许是风太大迷了眼,远处都起雾了,雾气里,少年的样子如此模糊,又如此清晰。
正当我思绪乱飞之时,只觉有什么东西抓住了我的手指,低头一看,正是仰着小脑袋的包子:“娘亲,你是因为想念父亲了吗?”
我点了点头。
时光辗转七年又三年,整整十年,我和他的孩子都三岁了。
人世间,你相信也好,不信也罢,很多东西,当真是一段因果。我的一生,因他而颠沛而流离,而他,确实赔上了一双眸子,其实,他赔上的何尝不也是一生?
这时,师父忽然喊了我,道是要继续上山了。
牵着阿狸的手,凭着断断续续的记忆,我走在一行人的最前面。师父发现了我的不对劲,加快了步子走到我旁边问道:“怎么,记得这些路?”
我犹豫该不该告诉师父这些,最终还是将要脱口而出的话咽了回去,耸肩:“您老人家不是在后面吗,如果我走错了,你自然会提醒下吧?”
“哦,你走错了好久。”师父非常淡定道。
我:“……”
我不可能走错,否则当年如何带二哥上山?定然是有两条路的缘故。
越往山上走,天黑之后,温度越低。好在准备充分,我给阿狸里三层外三层裹得跟个小粽子一般,只剩下两只眼睛。月色照耀下,那双眼睛越发神似他父亲当年,不同的是,他的眼神天真无邪,偶尔露出一丝孩子气的狡黠,不像他的父亲,清冷而沉寂,藏了太多的故事。
大概又走了两刻钟左右,总算走到了一块绿洲。我的记忆一下子清晰了起来,脑海深处呈现的画面是这里曾经有多么多么热闹人烟鼎盛。然而,此刻当我举目望去,除却断壁残垣在月光下苟延残喘外,再无一活着的生物。
一切的罪魁祸首,是我的夫君。而当初为他带路的,恰恰是我。
“阿四,越过这片山坡,后面应该有一些原始山洞,你们可以过去先收拾一下。”
他们眼神再不好,也看得出师父现在脸色很差,甚至连手都在抖。于是乎,一行人抱着已经熟睡的包子,悄悄走了开。顷刻间,偌大的绿洲,只剩下我和师父。
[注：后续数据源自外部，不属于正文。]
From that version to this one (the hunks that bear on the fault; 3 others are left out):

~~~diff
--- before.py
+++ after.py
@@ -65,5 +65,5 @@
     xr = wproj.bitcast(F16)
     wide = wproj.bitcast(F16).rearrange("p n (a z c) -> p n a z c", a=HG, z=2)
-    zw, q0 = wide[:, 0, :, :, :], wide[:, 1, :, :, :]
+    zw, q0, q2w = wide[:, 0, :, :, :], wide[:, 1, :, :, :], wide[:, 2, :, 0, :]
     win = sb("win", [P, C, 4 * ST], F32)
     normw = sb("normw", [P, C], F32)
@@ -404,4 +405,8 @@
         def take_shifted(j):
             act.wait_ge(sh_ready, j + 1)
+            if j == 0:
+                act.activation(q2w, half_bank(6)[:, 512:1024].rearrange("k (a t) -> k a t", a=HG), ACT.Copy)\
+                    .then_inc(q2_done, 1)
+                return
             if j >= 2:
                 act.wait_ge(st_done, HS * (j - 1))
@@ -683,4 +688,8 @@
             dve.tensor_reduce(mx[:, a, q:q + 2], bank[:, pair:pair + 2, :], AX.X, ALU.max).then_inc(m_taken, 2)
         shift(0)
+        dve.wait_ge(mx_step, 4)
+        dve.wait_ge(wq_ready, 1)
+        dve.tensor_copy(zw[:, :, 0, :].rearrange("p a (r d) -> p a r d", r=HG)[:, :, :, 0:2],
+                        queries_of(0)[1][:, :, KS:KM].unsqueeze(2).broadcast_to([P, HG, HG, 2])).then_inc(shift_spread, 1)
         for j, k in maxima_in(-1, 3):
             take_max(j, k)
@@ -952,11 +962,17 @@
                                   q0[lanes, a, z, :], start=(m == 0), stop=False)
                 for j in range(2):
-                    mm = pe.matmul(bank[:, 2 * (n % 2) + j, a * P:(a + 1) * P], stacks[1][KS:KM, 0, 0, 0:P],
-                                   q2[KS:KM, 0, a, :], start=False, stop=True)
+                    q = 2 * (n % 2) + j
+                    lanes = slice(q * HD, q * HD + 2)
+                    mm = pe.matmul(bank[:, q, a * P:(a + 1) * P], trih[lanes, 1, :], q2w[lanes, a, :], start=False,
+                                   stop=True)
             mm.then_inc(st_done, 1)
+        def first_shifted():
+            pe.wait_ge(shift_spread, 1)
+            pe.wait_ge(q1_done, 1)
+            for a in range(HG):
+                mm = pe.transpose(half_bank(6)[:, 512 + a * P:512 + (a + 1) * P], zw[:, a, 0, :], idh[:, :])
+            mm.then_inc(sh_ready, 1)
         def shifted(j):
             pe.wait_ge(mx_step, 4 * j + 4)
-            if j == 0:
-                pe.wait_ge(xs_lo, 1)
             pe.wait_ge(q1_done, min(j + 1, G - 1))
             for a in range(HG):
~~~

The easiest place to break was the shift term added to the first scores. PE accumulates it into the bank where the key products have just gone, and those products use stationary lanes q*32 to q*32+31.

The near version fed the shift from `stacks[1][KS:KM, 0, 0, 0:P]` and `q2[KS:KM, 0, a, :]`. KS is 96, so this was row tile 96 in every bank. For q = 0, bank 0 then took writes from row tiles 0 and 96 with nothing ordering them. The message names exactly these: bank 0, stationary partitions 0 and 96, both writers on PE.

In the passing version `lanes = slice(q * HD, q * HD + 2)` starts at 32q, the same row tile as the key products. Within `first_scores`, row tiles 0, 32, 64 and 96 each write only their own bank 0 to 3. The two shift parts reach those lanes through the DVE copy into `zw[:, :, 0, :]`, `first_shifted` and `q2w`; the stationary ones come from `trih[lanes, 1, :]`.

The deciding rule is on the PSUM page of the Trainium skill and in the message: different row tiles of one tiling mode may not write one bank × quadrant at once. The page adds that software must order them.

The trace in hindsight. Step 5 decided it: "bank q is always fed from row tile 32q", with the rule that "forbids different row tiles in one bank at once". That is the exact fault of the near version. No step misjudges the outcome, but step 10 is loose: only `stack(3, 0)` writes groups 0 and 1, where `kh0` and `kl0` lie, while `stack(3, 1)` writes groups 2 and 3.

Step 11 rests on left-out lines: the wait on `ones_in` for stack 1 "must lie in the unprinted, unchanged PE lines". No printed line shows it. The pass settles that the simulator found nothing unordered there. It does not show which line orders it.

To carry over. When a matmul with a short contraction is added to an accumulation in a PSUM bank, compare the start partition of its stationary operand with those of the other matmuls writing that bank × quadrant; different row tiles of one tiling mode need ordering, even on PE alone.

天边月色清丽,地下无边芳草凄凉,师父跪在了地上,他仰首看着月亮,嘴里念念有词。那也许是凤族古老的语言,我隐约听得懂却又隐约听不懂。
我心中愧疚,也跟着跪了下来。
我抬头看向月亮,只觉那月亮似乎都被鲜血染红了。我无法想象屠杀的那一日,会是怎样的惨景?而只要有人,就永远不会停止杀戮,眼下西禹和陈国之间的战争,不知道又会造就多少无辜枉死的冤魂?凤族灭族,只因“溯魂”,只因陈国君主希望得到能预测未来的术法!西禹和陈国之间的战争,则是为了万里河山!所有这一切,归根结底,终不过为了一个权倾天下,千秋霸业!
没有值得与不值得,只有成王败寇。
这才是现实。
我低垂着头,问道:“师父,你说,人死后,会变成什么?”
师父的声音非常的平静:“虚无。”
“我也觉得,往生什么都是骗人的,人只能活在当下,过一秒,少一秒。我不明白的是,为什么所有人都要藏着秘密伺机出动,只为争一个成王败寇的结局?活着的每一秒都在筹谋,都在算计,不累吗?”
“累,但只有这样才能活下去。”
“我不懂。”
“傻徒儿,你当然不会懂。这世间,不是所有人都能如你这般幸运忘却往事。相反,有太多人藏着太多的恨。对于他们来说,活着本身就是一种疲惫,死才是唯一的解脱,可是他们又不能轻易死去,于是筹谋算计成了支撑他们活下去的力量。这世间,最可怕的大概也就是这种人了,因为他已经无所谓生死了。”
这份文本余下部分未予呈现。